A JARARACA

O texto a seguir foi extraído de “Crônicas da Vida Inteira”, livro inédito sobre fatos da minha vida, adaptado para o Recanto das Letras.

A JARARACA

Dizem que cada pessoa ou grupo tem seu animal de estimação, seu mascote, como se diz, ao qual atribui o poder de trazer sorte. Os deuses do Olimpo, na Grécia antiga, já os tinham. Minerva, a deusa da sabedoria e da guerra, por exemplo, era representada pela coruja, que por isso ainda hoje é o símbolo da sabedoria.

Ainda hoje a moda persiste. Os clubes de futebol e seus torcedores prestam honras a seus mascotes e não entram em campo sem eles. O Flamengo, do Rio, tem o urubu, do Palmeiras, em São Paulo, é o porco, do Criciúma é o tigre e por aí vai.

Eu particularmente não tenho estimação especial por nenhum deles. Não é que não dê valor à vida dos animais. Acho alguns muito bonitos, elegantes, outros são mimosos, outros ainda, engraçadinhos. Como dizem os entendidos, todos fazem parte da biodiversidade do nosso Planeta.

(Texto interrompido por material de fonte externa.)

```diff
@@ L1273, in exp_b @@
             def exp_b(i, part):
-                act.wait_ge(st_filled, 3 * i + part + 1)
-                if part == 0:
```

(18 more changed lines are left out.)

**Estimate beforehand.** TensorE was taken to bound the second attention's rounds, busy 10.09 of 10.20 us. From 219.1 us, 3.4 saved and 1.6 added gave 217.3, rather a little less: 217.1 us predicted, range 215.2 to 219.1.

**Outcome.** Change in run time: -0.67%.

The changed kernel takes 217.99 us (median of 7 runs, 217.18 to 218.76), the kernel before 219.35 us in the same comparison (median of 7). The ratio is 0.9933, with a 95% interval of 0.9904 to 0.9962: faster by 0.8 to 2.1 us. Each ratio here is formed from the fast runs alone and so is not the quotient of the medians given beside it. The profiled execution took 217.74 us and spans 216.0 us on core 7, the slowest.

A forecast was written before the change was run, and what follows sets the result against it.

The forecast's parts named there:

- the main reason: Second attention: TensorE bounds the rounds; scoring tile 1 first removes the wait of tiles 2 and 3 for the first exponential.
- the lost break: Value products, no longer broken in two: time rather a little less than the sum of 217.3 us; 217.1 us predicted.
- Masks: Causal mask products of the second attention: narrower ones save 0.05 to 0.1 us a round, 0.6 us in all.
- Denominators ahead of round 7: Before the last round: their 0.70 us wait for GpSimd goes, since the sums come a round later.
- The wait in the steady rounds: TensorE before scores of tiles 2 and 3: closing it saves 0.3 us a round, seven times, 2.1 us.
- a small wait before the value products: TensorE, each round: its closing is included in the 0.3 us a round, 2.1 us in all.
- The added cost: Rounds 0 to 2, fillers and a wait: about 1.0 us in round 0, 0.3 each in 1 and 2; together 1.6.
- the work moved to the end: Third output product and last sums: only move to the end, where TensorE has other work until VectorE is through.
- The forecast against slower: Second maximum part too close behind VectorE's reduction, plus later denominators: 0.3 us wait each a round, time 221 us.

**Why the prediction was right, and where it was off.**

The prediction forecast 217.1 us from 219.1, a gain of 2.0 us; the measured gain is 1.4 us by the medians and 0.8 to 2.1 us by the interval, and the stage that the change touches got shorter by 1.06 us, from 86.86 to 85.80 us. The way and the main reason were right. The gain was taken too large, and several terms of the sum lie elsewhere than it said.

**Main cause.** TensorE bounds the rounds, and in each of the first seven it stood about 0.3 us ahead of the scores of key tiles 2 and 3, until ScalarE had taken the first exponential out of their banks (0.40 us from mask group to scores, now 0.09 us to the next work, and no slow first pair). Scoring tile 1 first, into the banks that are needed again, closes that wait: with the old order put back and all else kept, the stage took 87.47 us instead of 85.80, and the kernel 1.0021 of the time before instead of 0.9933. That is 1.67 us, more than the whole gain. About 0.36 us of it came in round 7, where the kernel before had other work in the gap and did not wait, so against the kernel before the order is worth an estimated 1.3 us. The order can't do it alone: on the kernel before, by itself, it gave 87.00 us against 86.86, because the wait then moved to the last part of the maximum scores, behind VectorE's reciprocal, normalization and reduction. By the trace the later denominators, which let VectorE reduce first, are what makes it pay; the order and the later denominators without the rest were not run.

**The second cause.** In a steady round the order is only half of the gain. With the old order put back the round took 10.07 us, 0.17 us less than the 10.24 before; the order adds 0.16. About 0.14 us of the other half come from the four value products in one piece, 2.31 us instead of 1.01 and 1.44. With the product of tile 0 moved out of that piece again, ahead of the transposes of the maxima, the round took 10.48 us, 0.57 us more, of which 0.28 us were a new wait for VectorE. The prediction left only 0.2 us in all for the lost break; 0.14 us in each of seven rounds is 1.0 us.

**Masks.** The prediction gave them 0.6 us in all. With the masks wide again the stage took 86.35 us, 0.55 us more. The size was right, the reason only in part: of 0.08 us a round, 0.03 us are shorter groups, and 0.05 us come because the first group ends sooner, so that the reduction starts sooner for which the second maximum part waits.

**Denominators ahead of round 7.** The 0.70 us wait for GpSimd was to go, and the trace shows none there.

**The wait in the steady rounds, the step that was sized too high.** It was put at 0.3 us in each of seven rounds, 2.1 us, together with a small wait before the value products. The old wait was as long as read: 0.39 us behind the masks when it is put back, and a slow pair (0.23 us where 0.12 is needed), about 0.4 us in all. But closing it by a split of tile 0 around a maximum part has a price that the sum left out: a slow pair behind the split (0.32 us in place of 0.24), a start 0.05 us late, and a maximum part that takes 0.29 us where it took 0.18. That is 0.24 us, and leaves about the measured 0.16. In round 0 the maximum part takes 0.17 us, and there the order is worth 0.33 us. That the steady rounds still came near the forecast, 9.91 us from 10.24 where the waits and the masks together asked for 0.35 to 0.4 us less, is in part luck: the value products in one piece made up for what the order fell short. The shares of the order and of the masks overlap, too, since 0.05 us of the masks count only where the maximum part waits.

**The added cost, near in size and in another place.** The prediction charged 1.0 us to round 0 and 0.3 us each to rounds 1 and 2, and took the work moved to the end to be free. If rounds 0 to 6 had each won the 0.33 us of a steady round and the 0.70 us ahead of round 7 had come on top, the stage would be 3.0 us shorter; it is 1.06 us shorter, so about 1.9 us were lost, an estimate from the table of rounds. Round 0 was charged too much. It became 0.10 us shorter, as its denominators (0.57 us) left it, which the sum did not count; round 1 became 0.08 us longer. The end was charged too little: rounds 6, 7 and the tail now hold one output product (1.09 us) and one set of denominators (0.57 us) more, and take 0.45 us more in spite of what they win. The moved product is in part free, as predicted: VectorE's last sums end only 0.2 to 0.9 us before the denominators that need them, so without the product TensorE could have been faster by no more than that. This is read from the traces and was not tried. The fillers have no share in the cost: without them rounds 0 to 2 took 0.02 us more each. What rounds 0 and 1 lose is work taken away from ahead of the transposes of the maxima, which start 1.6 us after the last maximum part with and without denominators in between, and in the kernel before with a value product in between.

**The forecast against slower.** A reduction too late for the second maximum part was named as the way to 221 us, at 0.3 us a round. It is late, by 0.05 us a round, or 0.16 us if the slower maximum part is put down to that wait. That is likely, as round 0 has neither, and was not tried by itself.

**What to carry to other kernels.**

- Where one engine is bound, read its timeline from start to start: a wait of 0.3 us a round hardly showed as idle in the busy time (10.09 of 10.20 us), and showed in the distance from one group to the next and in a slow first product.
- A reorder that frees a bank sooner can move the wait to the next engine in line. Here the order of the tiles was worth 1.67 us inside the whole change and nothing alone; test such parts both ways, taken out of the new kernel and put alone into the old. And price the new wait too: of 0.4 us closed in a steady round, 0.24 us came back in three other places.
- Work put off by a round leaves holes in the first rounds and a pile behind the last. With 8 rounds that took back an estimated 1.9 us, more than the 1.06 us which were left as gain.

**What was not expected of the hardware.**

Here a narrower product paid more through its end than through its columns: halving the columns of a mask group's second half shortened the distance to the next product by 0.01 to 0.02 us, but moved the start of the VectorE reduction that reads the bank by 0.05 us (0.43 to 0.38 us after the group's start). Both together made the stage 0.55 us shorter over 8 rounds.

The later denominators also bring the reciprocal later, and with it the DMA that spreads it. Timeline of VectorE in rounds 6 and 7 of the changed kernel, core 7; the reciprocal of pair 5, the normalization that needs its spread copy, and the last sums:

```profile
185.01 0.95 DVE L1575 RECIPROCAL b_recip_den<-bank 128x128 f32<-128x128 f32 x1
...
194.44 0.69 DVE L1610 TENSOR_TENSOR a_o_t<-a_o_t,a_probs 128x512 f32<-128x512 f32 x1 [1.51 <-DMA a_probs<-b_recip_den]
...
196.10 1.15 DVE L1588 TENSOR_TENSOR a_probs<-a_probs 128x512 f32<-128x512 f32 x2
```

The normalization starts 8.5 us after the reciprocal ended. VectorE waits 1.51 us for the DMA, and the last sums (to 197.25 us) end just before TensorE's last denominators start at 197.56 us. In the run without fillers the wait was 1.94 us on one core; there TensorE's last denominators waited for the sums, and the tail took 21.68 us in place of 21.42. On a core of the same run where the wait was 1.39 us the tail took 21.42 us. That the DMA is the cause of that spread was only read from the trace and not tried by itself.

O que eu tenho é aversão a alguns. Não sei por qual motivo, além do Negro da Manta, eu peguei um medo danado de cobras e de aranhas. Ainda hoje, se eu vejo um desses bichos, mesmo que seja pequeno, eu faço volta por longe. Mas parece que os bichos percebem esse medo na gente. Dizem que é devido à serotonina, o tal hormônio do medo, que o medroso expele e que é sentido pelo animal.

Pois num domingo, eu estava meio adoentado, e por isso mamãe me dispensou de ir às rezas na capela. Fazia frio e eu, sozinho em casa, me aquentava sentado à boca do fogão, ao lado da pilha de lenha ao canto da cozinha. De repente, me chamou a atenção algo se mexendo no assoalho a pouco mais de um metro dos meus pés. No que eu olho pro chão, arrepiei-me todo ao reconhecer que era uma cobra.

Não tinha mais que quarenta centímetros. Mas chegou. E a cobra veio vindo devagarzinho, encurralando-me cada vez mais. Se eu movesse as pernas, ela perceberia minha presença. O que fazer? Sobre a chapa do fogão, bem ao alcance de minhas mãos, a chaleira de ferro chiava cheia d’água quase fervendo. Num movimento rápido, que só no medo se consegue, ergui as pernas, peguei a chaleira e despejei água fervendo sobre a cobrinha, que embolou cozidinha na hora. Eu não quis nem saber se era venenosa ou não.

Quando mamãe chegou da igreja, eu já havia enchido a chaleira novamente, e ela ralhou comigo ao verificar que a água estava quase fria. Mas depois que eu lhe contei o motivo e mostrei a cobrinha morta, ela se admirou da minha presença de espírito.

— Ô rapaz, é uma jararaca-do-rabo-branco!

— É venenosa, mãe?

— Oh, se é! Dize que é a jararaca mais venenosa. Deve tê vindo dentro de argum pau de lenha oco — supôs, olhando pra pilha de lenha.